### WHAT IS REQUIRED
Every line with the string "INNER" should be copied from the data.

*** DATA RECORDS Section Begins ***

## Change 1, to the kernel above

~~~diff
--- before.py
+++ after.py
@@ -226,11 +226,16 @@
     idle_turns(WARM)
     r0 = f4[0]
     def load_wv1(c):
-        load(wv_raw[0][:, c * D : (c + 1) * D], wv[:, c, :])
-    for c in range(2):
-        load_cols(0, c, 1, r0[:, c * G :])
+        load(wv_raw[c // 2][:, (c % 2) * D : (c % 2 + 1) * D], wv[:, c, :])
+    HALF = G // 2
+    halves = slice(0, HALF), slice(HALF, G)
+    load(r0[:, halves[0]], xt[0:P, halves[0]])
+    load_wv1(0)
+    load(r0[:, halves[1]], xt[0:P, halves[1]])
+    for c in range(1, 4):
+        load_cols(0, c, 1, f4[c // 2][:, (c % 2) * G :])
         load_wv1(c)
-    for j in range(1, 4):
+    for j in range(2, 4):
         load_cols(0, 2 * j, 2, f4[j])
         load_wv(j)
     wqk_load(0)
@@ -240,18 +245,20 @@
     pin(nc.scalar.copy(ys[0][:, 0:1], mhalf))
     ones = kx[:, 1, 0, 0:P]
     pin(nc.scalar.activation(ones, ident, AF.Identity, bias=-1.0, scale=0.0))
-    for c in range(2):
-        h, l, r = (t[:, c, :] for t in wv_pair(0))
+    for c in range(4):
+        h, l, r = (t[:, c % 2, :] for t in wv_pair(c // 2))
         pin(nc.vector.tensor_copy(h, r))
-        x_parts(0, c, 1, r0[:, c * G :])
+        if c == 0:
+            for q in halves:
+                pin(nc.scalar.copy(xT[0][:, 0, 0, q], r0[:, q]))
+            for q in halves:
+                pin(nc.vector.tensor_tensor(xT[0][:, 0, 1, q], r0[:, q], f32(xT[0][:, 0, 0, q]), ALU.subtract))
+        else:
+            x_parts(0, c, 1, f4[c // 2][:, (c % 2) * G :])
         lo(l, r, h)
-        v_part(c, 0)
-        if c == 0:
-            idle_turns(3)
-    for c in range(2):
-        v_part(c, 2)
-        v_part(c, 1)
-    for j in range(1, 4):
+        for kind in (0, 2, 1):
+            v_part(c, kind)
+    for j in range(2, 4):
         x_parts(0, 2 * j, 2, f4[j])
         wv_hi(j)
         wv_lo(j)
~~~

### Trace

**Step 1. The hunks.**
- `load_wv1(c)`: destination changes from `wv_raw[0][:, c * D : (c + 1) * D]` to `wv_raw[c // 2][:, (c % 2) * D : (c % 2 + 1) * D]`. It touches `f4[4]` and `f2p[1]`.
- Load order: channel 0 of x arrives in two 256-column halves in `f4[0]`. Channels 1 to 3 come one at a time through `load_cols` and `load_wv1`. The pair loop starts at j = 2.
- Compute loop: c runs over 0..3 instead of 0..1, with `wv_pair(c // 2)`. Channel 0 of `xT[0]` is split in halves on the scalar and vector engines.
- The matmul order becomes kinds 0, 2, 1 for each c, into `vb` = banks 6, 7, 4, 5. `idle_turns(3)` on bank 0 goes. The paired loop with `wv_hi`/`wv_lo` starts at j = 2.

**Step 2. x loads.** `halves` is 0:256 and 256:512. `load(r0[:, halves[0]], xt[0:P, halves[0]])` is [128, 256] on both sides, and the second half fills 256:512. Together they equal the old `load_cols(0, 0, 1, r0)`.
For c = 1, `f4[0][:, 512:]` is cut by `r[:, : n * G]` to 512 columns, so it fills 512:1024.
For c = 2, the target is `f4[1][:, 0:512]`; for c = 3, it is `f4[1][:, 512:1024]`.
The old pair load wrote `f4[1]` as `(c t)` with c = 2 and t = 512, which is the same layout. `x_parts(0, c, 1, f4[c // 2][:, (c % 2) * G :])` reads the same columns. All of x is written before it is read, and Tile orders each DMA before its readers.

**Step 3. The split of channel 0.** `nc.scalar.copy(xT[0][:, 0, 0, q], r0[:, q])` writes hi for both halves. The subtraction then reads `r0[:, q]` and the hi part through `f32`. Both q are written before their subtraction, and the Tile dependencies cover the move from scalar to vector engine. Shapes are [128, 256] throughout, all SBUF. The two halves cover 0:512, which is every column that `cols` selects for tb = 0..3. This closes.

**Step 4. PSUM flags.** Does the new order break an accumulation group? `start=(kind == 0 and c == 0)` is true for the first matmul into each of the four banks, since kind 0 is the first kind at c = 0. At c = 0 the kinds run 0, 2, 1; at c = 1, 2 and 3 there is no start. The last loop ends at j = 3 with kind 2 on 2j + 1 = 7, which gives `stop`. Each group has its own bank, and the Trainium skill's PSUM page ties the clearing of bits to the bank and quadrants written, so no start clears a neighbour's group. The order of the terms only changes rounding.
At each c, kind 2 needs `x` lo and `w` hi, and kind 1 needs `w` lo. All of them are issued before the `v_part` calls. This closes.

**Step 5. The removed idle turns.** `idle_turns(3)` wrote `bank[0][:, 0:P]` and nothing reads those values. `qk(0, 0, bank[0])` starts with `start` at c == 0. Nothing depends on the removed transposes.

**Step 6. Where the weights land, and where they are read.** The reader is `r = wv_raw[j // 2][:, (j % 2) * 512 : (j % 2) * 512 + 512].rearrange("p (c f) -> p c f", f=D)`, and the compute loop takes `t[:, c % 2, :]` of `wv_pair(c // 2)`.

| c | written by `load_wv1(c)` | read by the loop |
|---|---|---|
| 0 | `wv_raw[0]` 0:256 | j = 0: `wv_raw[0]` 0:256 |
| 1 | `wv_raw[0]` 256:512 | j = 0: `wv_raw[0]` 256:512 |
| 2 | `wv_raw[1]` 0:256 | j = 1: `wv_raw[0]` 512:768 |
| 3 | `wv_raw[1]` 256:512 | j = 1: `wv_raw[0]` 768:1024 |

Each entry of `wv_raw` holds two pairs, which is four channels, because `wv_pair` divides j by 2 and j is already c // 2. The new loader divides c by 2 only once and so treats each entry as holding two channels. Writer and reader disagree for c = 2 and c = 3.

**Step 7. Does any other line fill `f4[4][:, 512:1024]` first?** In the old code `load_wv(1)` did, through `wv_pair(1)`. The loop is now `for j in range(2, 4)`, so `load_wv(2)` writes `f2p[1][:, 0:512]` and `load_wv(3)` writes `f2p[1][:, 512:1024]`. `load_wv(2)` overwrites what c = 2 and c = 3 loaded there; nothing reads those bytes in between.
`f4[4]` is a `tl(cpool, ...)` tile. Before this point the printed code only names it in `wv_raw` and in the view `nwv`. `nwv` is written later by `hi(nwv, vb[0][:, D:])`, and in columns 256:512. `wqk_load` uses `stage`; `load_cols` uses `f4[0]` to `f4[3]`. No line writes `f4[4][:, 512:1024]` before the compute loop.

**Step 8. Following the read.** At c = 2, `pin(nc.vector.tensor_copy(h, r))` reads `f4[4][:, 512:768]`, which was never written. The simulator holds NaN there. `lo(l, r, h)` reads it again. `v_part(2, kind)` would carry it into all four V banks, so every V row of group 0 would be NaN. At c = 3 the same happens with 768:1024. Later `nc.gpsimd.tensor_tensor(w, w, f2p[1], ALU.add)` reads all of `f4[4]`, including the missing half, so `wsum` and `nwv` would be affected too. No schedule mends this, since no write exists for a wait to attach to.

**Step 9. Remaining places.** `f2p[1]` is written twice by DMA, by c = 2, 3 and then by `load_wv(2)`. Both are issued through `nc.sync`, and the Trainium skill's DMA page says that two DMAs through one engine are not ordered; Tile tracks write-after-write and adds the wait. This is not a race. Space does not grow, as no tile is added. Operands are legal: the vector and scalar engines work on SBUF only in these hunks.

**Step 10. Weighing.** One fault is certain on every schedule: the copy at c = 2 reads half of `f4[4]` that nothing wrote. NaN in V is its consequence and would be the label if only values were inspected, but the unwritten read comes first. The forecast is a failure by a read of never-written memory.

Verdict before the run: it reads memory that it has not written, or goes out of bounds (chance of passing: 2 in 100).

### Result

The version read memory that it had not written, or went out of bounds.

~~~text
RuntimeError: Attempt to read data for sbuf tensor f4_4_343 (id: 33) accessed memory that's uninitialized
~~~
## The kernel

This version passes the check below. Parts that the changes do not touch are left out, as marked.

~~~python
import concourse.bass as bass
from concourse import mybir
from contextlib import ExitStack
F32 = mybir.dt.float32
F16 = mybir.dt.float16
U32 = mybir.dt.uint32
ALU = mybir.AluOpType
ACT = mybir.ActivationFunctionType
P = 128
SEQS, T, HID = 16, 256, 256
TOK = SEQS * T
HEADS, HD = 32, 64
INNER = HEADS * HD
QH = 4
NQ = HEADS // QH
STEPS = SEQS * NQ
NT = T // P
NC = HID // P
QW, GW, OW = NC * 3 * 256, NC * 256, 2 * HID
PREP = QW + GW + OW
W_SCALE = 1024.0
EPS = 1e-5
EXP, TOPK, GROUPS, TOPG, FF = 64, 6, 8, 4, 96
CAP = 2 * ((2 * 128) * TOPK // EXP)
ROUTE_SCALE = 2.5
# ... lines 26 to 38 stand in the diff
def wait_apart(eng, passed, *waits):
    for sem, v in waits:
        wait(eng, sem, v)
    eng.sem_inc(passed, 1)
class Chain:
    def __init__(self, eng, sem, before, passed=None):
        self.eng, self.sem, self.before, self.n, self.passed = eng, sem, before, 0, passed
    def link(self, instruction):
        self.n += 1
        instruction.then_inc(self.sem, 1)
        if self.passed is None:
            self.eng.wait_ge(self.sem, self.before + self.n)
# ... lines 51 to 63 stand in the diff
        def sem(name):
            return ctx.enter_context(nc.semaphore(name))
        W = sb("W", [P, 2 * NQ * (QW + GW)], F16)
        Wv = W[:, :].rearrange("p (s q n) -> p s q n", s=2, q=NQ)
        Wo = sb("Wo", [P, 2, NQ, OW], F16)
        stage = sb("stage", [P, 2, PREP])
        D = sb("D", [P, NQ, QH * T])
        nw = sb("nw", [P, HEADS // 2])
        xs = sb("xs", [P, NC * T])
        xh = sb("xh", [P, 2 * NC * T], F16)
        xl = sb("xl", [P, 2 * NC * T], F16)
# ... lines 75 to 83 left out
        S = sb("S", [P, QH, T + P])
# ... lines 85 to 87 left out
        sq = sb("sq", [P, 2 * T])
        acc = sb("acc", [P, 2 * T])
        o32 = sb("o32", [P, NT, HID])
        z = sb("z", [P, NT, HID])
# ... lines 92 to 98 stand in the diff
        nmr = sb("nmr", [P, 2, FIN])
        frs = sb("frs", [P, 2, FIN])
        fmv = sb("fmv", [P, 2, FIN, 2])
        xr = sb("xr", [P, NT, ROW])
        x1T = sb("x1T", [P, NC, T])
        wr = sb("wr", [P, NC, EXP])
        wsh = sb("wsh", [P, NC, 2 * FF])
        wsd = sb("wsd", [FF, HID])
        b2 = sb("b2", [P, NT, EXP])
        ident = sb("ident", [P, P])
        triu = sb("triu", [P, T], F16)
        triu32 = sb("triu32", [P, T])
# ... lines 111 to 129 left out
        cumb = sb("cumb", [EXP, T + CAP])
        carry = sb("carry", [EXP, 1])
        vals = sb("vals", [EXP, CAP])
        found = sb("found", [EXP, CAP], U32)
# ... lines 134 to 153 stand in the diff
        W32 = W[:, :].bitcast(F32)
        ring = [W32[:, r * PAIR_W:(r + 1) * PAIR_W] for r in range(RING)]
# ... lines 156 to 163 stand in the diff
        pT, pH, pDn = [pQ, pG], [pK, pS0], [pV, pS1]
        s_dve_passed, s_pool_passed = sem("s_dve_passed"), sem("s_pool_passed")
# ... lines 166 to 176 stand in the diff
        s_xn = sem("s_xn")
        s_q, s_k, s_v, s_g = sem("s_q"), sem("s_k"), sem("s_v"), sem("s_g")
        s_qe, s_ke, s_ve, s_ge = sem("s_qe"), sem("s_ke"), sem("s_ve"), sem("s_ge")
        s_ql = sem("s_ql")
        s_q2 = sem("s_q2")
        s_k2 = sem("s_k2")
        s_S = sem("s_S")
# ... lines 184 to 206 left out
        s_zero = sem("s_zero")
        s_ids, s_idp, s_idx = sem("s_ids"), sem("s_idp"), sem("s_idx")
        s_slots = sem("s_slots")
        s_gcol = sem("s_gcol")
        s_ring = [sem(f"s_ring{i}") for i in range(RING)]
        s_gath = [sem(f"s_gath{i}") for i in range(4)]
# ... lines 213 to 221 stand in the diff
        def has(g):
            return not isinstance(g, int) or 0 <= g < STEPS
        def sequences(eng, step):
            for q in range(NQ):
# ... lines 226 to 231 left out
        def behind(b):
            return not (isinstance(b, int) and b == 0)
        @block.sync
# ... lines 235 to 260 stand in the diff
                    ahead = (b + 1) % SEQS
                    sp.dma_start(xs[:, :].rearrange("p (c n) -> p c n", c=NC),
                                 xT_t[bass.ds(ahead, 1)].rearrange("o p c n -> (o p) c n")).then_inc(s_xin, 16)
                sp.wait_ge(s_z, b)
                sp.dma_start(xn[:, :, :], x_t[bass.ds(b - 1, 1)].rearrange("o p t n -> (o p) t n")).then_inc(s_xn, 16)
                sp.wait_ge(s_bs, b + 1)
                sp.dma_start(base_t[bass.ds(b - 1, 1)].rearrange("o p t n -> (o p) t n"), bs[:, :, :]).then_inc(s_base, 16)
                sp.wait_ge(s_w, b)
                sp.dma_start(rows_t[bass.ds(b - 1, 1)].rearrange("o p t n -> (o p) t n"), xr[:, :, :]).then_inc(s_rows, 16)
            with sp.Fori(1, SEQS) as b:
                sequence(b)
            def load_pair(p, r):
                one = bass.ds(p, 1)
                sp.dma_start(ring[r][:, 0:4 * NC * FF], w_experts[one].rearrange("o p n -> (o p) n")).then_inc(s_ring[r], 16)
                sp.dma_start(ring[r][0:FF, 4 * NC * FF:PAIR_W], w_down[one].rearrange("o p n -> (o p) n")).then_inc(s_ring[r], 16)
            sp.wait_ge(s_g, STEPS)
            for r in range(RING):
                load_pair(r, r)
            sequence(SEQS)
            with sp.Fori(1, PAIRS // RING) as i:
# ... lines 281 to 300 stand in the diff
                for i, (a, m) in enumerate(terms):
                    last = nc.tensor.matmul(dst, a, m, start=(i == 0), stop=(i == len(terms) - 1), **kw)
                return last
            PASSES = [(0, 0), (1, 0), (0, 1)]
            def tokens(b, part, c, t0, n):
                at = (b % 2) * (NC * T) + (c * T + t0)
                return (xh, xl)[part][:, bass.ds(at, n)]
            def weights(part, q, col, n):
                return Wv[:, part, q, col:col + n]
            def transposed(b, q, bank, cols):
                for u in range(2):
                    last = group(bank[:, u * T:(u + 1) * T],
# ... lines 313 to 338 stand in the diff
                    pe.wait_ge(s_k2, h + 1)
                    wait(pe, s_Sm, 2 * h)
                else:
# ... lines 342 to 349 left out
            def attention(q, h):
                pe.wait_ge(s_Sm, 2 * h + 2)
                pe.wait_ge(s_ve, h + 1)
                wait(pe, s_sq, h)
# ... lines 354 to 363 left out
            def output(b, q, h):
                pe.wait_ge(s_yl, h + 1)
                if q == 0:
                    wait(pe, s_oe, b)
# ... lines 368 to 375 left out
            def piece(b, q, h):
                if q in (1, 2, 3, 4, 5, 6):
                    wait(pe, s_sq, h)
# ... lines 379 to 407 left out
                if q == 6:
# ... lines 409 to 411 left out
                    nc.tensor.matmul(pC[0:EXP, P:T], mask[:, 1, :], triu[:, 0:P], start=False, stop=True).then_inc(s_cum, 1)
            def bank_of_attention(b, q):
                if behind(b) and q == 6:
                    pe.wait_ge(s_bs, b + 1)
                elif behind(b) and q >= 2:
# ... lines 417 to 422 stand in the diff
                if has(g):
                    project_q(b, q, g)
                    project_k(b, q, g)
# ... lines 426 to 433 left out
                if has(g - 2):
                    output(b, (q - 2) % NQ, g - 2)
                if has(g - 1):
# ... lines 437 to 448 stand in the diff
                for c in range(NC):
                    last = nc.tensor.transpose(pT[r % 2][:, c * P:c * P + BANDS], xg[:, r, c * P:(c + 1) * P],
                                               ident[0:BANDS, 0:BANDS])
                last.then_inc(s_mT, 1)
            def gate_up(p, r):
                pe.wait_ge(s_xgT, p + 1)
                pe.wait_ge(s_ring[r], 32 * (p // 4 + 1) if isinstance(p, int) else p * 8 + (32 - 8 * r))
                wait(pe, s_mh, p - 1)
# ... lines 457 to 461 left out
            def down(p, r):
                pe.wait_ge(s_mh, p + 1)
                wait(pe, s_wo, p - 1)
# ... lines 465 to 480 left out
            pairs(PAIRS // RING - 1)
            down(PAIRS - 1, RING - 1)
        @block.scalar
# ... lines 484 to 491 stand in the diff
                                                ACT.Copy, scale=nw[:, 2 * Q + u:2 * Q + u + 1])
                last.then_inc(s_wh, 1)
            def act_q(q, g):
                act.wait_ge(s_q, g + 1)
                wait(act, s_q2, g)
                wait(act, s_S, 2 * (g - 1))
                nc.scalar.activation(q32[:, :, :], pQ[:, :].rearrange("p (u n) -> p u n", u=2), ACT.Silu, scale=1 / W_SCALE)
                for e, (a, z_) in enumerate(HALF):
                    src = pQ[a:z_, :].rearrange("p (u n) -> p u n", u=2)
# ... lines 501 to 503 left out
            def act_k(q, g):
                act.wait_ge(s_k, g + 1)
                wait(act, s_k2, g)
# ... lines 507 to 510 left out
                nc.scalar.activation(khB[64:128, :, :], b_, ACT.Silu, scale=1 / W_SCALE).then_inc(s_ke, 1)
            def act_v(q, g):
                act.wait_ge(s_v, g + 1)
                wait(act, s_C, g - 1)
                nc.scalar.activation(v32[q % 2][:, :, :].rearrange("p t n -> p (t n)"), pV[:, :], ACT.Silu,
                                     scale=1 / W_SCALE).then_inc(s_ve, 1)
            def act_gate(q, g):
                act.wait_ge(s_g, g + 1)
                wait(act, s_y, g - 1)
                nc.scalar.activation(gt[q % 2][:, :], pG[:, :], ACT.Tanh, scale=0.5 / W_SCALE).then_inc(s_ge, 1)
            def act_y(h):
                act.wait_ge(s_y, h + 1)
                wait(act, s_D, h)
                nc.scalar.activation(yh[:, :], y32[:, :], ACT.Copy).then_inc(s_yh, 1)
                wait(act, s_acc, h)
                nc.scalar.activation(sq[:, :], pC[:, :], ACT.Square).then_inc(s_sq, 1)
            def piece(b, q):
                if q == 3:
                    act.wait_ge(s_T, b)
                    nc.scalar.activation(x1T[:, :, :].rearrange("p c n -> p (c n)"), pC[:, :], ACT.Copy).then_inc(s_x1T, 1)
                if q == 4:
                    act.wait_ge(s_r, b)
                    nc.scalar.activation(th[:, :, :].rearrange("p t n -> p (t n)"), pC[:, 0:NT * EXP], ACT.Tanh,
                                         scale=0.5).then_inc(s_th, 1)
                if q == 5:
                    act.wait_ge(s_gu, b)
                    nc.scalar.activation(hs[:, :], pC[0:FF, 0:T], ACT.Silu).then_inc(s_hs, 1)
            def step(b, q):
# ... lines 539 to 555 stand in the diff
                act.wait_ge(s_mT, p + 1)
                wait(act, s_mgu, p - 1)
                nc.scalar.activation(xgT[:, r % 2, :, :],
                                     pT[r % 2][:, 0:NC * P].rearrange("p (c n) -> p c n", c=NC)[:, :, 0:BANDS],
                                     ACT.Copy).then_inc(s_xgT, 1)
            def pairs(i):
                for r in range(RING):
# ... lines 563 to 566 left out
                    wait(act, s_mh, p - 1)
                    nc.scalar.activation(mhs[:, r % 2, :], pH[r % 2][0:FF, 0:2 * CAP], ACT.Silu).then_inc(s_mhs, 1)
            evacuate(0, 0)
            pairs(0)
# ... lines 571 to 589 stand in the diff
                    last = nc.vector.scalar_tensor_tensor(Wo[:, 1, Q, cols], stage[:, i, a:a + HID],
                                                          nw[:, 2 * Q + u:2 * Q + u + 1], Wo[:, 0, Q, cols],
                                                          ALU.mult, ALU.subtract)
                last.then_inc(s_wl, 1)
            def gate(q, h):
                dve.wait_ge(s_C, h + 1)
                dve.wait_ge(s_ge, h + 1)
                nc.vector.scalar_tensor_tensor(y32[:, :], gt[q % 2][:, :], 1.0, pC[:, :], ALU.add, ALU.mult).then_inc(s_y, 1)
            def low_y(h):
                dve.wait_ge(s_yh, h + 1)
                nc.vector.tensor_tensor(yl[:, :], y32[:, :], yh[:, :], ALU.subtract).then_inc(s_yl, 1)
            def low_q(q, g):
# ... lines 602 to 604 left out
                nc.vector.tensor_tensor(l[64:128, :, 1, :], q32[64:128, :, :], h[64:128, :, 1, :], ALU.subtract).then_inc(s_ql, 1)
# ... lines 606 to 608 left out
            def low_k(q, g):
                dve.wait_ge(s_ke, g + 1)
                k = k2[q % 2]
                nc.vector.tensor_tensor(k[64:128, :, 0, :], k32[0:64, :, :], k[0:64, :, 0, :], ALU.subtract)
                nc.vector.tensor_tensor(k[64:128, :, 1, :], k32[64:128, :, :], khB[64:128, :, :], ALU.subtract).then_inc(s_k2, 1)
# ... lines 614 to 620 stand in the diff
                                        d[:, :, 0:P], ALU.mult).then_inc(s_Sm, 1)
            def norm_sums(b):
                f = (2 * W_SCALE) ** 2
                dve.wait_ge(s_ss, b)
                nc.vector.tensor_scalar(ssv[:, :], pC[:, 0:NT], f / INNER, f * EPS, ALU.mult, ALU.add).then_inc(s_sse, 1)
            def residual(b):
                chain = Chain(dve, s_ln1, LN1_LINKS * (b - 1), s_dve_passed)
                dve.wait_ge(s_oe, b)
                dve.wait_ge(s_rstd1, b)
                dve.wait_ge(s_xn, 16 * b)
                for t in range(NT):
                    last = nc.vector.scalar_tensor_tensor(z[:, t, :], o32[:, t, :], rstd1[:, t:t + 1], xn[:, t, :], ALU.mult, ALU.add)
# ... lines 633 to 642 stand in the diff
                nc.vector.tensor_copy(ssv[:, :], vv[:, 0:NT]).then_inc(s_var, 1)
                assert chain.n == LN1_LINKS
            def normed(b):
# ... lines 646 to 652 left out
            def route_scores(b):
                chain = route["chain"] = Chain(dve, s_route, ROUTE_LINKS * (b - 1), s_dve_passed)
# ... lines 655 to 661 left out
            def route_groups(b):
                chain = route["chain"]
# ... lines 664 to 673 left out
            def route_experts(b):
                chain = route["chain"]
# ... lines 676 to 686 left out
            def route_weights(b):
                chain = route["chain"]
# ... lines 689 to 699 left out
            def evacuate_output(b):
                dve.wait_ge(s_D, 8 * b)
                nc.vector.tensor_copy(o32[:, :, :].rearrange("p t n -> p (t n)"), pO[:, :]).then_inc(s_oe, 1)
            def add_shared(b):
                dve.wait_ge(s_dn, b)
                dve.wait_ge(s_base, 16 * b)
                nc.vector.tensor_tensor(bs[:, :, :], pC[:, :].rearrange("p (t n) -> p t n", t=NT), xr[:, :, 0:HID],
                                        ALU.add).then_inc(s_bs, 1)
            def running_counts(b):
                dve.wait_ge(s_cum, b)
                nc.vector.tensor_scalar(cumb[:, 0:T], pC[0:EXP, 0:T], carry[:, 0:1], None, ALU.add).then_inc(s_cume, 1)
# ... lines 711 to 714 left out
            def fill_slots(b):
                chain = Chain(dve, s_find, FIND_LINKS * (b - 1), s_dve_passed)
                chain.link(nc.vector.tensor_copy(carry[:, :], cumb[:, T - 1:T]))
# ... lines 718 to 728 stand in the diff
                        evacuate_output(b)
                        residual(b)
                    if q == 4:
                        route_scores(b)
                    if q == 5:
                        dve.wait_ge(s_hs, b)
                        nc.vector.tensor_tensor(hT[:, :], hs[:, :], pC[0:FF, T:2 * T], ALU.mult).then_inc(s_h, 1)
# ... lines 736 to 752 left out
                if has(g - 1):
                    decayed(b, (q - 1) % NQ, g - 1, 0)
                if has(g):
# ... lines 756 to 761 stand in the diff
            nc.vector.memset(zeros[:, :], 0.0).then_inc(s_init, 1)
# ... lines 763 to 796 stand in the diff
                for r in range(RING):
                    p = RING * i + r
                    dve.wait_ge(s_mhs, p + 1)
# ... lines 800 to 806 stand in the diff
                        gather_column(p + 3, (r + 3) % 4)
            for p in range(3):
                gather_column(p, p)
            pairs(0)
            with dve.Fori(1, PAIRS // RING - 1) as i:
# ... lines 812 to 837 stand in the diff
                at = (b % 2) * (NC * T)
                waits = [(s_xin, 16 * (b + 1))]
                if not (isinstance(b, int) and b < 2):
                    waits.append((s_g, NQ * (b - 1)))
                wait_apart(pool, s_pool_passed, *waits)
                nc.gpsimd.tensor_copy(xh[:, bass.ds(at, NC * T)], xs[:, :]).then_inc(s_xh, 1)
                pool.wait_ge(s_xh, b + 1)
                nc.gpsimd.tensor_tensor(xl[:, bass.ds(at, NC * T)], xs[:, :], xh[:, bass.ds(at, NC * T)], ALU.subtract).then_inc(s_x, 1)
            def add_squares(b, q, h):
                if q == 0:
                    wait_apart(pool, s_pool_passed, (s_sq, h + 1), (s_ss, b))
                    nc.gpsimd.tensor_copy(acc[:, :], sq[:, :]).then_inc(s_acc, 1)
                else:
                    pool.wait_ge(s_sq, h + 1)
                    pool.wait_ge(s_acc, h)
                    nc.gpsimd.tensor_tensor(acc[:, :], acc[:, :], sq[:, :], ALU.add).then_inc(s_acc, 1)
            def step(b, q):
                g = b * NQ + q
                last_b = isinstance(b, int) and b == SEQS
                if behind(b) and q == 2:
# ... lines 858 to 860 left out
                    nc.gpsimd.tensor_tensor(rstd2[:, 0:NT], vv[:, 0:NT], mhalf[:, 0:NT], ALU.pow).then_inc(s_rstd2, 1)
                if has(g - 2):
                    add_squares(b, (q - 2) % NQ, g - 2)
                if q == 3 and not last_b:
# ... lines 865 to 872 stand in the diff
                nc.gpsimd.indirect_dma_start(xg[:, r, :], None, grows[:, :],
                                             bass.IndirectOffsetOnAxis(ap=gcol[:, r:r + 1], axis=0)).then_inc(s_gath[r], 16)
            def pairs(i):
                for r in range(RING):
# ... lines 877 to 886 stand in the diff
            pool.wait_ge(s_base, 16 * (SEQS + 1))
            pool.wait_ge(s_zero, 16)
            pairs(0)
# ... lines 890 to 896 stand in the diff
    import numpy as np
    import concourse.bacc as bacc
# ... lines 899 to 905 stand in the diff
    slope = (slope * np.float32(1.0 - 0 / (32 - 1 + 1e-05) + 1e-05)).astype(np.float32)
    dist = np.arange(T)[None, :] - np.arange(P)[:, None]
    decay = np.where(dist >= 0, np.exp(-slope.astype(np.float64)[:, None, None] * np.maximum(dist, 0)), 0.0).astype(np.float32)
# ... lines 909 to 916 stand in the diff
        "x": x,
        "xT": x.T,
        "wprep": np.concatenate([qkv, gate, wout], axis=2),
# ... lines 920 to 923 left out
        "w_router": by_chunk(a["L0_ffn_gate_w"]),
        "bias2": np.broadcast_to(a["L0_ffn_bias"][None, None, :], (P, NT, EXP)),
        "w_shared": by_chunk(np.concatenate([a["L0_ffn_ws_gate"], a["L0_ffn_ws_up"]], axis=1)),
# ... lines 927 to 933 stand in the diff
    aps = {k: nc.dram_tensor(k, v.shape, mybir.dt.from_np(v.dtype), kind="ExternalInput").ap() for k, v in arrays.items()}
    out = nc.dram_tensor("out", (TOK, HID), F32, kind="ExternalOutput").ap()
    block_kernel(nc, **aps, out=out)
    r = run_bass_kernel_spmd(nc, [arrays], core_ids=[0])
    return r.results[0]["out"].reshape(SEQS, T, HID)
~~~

*** DATA RECORDS Section Ends ***

### EXERCISE SOLUTION
INNER = HEADS * HD
                nc.vector.tensor_scalar(ssv[:, :], pC[:, 0:NT], f / INNER, f * EPS, ALU.mult, ALU.add).then_inc(s_sse, 1)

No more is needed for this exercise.